◆ **Your instructions**:
For this exercise, print the records below verbatim.

◆ **Task data**:

* * * *

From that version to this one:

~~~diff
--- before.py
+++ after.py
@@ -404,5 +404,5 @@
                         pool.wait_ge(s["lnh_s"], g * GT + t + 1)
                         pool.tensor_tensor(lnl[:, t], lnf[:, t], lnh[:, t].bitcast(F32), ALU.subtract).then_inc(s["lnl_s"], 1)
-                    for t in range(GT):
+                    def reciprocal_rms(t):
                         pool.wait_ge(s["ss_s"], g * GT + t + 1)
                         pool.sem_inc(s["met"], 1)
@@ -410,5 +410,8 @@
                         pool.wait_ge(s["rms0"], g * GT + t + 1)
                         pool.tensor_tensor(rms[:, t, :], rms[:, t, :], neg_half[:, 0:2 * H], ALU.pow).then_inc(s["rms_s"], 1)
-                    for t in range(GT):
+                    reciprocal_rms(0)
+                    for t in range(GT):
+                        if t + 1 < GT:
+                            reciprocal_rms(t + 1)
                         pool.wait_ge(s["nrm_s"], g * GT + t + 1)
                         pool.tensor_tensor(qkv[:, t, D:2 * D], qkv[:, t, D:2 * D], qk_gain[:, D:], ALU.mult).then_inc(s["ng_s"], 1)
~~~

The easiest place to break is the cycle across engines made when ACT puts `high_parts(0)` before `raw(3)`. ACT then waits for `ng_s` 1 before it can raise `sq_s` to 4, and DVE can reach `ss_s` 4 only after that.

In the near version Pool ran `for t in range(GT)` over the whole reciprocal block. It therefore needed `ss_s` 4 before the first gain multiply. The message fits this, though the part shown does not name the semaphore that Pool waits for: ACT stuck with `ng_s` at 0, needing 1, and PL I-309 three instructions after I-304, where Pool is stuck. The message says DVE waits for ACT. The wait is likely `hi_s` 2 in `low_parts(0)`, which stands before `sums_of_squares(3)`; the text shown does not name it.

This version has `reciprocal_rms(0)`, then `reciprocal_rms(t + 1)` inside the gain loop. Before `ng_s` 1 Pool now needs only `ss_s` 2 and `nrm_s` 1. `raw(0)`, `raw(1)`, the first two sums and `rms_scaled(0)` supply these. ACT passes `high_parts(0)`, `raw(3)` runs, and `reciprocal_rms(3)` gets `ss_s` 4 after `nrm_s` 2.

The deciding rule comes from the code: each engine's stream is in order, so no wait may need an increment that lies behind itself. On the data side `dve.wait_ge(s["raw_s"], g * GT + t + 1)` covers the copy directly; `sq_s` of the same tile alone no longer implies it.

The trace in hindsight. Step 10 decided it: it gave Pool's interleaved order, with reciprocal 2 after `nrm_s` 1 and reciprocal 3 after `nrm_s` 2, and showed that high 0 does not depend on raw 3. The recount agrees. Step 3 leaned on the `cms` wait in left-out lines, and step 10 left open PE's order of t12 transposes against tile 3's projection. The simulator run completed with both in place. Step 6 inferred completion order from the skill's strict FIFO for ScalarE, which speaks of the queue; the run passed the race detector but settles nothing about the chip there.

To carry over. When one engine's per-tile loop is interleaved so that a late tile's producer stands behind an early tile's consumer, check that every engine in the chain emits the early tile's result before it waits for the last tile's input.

* * * *

◆ **Answer**:
From that version to this one:

~~~diff
--- before.py
+++ after.py
@@ -404,5 +404,5 @@
                         pool.wait_ge(s["lnh_s"], g * GT + t + 1)
                         pool.tensor_tensor(lnl[:, t], lnf[:, t], lnh[:, t].bitcast(F32), ALU.subtract).then_inc(s["lnl_s"], 1)
-                    for t in range(GT):
+                    def reciprocal_rms(t):
                         pool.wait_ge(s["ss_s"], g * GT + t + 1)
                         pool.sem_inc(s["met"], 1)
@@ -410,5 +410,8 @@
                         pool.wait_ge(s["rms0"], g * GT + t + 1)
                         pool.tensor_tensor(rms[:, t, :], rms[:, t, :], neg_half[:, 0:2 * H], ALU.pow).then_inc(s["rms_s"], 1)
-                    for t in range(GT):
+                    reciprocal_rms(0)
+                    for t in range(GT):
+                        if t + 1 < GT:
+                            reciprocal_rms(t + 1)
                         pool.wait_ge(s["nrm_s"], g * GT + t + 1)
                         pool.tensor_tensor(qkv[:, t, D:2 * D], qkv[:, t, D:2 * D], qk_gain[:, D:], ALU.mult).then_inc(s["ng_s"], 1)
~~~

The easiest place to break is the cycle across engines made when ACT puts `high_parts(0)` before `raw(3)`. ACT then waits for `ng_s` 1 before it can raise `sq_s` to 4, and DVE can reach `ss_s` 4 only after that.

In the near version Pool ran `for t in range(GT)` over the whole reciprocal block. It therefore needed `ss_s` 4 before the first gain multiply. The message fits this, though the part shown does not name the semaphore that Pool waits for: ACT stuck with `ng_s` at 0, needing 1, and PL I-309 three instructions after I-304, where Pool is stuck. The message says DVE waits for ACT. The wait is likely `hi_s` 2 in `low_parts(0)`, which stands before `sums_of_squares(3)`; the text shown does not name it.

This version has `reciprocal_rms(0)`, then `reciprocal_rms(t + 1)` inside the gain loop. Before `ng_s` 1 Pool now needs only `ss_s` 2 and `nrm_s` 1. `raw(0)`, `raw(1)`, the first two sums and `rms_scaled(0)` supply these. ACT passes `high_parts(0)`, `raw(3)` runs, and `reciprocal_rms(3)` gets `ss_s` 4 after `nrm_s` 2.

The deciding rule comes from the code: each engine's stream is in order, so no wait may need an increment that lies behind itself. On the data side `dve.wait_ge(s["raw_s"], g * GT + t + 1)` covers the copy directly; `sq_s` of the same tile alone no longer implies it.

The trace in hindsight. Step 10 decided it: it gave Pool's interleaved order, with reciprocal 2 after `nrm_s` 1 and reciprocal 3 after `nrm_s` 2, and showed that high 0 does not depend on raw 3. The recount agrees. Step 3 leaned on the `cms` wait in left-out lines, and step 10 left open PE's order of t12 transposes against tile 3's projection. The simulator run completed with both in place. Step 6 inferred completion order from the skill's strict FIFO for ScalarE, which speaks of the queue; the run passed the race detector but settles nothing about the chip there.

To carry over. When one engine's per-tile loop is interleaved so that a late tile's producer stands behind an early tile's consumer, check that every engine in the chain emits the early tile's result before it waits for the last tile's input.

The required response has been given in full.